Exemption to use tax applied to prosthetic devices etc. prescribed by licensed physician: KING DRUGS, INC. V. REVENUE CABINET

REVENUE AND TAXATION:  Sales and use tax re: medical devices prescribed by licensed physician
2005-SC-000789-DG.pdf – NO. 82
DATE RENDERED: 5/22/2008

The Revenue Cabinet sought judicial review of decision of Board of Tax Appeals that granted taxpayer’s request for relief concerning assessment of sales tax regarding medical items.  A 1986 amendment to former KRS 139.472, a statute exempting “prosthetic devices and physical aids” from Kentucky sales and use tax, is the focal point of the case before this Court.

KRS 139.200 imposes a sales tax on gross receipts derived from “[r]etail sales, regardless of the method of delivery, made within this Commonwealth.” Pursuant to that statute, in early 2001, the Revenue Cabinet assessed sales taxes against King Drugs, Inc., and King Home Care, Inc., (collectively “King”) of $75,342.09 and $13,253.86, respectively, for sales between April 1997 and January 2001 of medical items such as C-Pap supplies, TENS units, heating pads, humidifiers, ventilators, catheters, and bandages.

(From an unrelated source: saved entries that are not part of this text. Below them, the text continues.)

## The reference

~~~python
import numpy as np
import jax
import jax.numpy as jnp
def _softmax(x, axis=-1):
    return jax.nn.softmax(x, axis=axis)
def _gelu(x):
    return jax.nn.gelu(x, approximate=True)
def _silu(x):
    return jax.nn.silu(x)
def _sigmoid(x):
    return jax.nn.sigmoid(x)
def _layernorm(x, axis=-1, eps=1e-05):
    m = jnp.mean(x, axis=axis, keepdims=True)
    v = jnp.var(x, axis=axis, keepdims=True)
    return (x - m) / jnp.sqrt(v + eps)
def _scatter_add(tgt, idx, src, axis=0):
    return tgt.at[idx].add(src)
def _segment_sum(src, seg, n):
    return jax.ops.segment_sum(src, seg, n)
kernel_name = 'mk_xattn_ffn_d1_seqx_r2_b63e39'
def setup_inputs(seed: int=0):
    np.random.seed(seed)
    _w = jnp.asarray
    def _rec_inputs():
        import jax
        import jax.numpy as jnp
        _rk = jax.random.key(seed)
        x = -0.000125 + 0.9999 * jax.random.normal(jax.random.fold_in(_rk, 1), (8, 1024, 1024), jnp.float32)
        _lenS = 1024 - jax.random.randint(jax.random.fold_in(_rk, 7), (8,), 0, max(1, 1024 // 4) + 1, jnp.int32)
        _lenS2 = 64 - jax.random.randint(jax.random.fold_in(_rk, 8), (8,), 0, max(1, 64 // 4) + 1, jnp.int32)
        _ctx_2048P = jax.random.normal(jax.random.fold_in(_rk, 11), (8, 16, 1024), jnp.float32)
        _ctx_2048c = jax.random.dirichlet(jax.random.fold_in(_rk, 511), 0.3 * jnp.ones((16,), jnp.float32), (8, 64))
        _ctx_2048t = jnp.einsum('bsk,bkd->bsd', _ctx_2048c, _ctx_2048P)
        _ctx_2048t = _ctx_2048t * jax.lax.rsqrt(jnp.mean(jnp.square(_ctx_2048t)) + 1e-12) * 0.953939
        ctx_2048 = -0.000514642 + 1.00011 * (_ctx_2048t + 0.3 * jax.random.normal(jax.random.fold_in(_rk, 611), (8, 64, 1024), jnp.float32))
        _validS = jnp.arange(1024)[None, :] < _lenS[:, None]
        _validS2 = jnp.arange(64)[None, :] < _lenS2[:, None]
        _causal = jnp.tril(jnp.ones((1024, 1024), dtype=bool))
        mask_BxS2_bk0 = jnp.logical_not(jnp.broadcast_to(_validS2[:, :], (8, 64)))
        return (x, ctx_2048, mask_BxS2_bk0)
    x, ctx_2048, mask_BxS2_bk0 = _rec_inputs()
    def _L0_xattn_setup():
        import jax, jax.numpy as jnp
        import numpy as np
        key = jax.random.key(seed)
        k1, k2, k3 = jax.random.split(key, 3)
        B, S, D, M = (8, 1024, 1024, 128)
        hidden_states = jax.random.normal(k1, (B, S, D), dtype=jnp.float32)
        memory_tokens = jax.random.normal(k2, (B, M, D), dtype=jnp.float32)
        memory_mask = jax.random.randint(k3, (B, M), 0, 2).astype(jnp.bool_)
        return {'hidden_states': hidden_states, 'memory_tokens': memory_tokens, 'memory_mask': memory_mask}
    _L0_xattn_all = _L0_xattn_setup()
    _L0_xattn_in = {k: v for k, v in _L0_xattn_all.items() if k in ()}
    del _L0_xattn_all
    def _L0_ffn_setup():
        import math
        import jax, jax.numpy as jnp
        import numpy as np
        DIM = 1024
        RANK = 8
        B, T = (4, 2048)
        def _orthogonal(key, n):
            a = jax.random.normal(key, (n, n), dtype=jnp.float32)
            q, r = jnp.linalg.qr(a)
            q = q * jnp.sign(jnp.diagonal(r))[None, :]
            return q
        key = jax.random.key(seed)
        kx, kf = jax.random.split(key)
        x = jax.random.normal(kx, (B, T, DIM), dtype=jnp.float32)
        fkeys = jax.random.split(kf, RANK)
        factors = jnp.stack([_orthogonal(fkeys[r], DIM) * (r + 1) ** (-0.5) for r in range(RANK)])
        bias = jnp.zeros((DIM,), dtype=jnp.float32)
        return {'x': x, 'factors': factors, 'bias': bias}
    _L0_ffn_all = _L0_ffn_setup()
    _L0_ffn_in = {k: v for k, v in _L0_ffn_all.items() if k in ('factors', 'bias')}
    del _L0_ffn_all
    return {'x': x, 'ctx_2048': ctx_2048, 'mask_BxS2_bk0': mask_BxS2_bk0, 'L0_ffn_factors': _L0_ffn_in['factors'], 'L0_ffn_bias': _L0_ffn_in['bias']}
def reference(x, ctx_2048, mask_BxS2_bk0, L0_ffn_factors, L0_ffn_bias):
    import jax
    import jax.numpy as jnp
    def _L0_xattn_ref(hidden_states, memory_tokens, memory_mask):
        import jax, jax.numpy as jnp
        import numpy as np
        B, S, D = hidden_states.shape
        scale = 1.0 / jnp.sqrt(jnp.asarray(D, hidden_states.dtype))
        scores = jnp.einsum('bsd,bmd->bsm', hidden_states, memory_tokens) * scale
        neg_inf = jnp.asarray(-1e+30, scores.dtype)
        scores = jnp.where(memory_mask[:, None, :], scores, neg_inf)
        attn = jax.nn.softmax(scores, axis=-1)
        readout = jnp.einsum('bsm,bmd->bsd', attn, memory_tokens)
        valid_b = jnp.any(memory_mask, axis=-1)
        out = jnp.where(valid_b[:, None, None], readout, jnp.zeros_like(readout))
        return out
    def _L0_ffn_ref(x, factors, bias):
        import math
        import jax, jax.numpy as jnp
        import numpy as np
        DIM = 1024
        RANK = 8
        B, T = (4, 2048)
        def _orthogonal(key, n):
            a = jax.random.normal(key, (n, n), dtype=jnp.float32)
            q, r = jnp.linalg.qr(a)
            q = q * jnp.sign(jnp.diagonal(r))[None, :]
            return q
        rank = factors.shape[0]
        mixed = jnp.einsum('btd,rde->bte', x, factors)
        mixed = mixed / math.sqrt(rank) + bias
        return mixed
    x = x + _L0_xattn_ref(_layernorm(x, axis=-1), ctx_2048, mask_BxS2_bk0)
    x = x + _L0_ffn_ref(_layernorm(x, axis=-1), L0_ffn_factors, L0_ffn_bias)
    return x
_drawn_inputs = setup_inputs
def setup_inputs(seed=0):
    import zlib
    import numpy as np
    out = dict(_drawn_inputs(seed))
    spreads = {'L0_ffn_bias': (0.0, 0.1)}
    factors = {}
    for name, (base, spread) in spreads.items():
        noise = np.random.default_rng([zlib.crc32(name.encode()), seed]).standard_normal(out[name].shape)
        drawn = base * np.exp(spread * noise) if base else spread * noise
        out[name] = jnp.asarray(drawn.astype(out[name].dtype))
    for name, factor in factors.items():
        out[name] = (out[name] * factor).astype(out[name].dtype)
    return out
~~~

Maintaining that these sales were exempt from sales tax under KRS 139.472, which at the time provided an exemption for “prosthetic devices and physical aids,” King sought review of the Cabinet’s assessments before the Board of Tax Appeals. The Board agreed with King that the statute exempted the sales of all such items when prescribed by a physician, and, because it was undisputed that virtually all the sales at issue involved items that had been prescribed, the Board granted King’s request for relief.

The Cabinet then sought judicial review, and both the Franklin Circuit Court and the Court of Appeals rejected the Board’s reading of KRS 139.472. Those courts ruled instead that the statutory exemption applied only to sales of prosthetic devices and physical aids “prescribed … solely for the use of a particular crippled person so as to become a brace, support, supplement, correction or substitute for the bodily structure including the extremities of the individual.” Because King’s sales had not been limited to the identified items to be used by “crippled persons,” the court below held that King was not entitled to the exemption and so ordered that the Cabinet’s sales-tax assessments be reinstated.

The Supreme Court granted King’s petition for discretionary review and held that statute governing sales and use tax exemptions for certain medical items provided exemptions for all sales of artificial devices prescribed by licensed physician.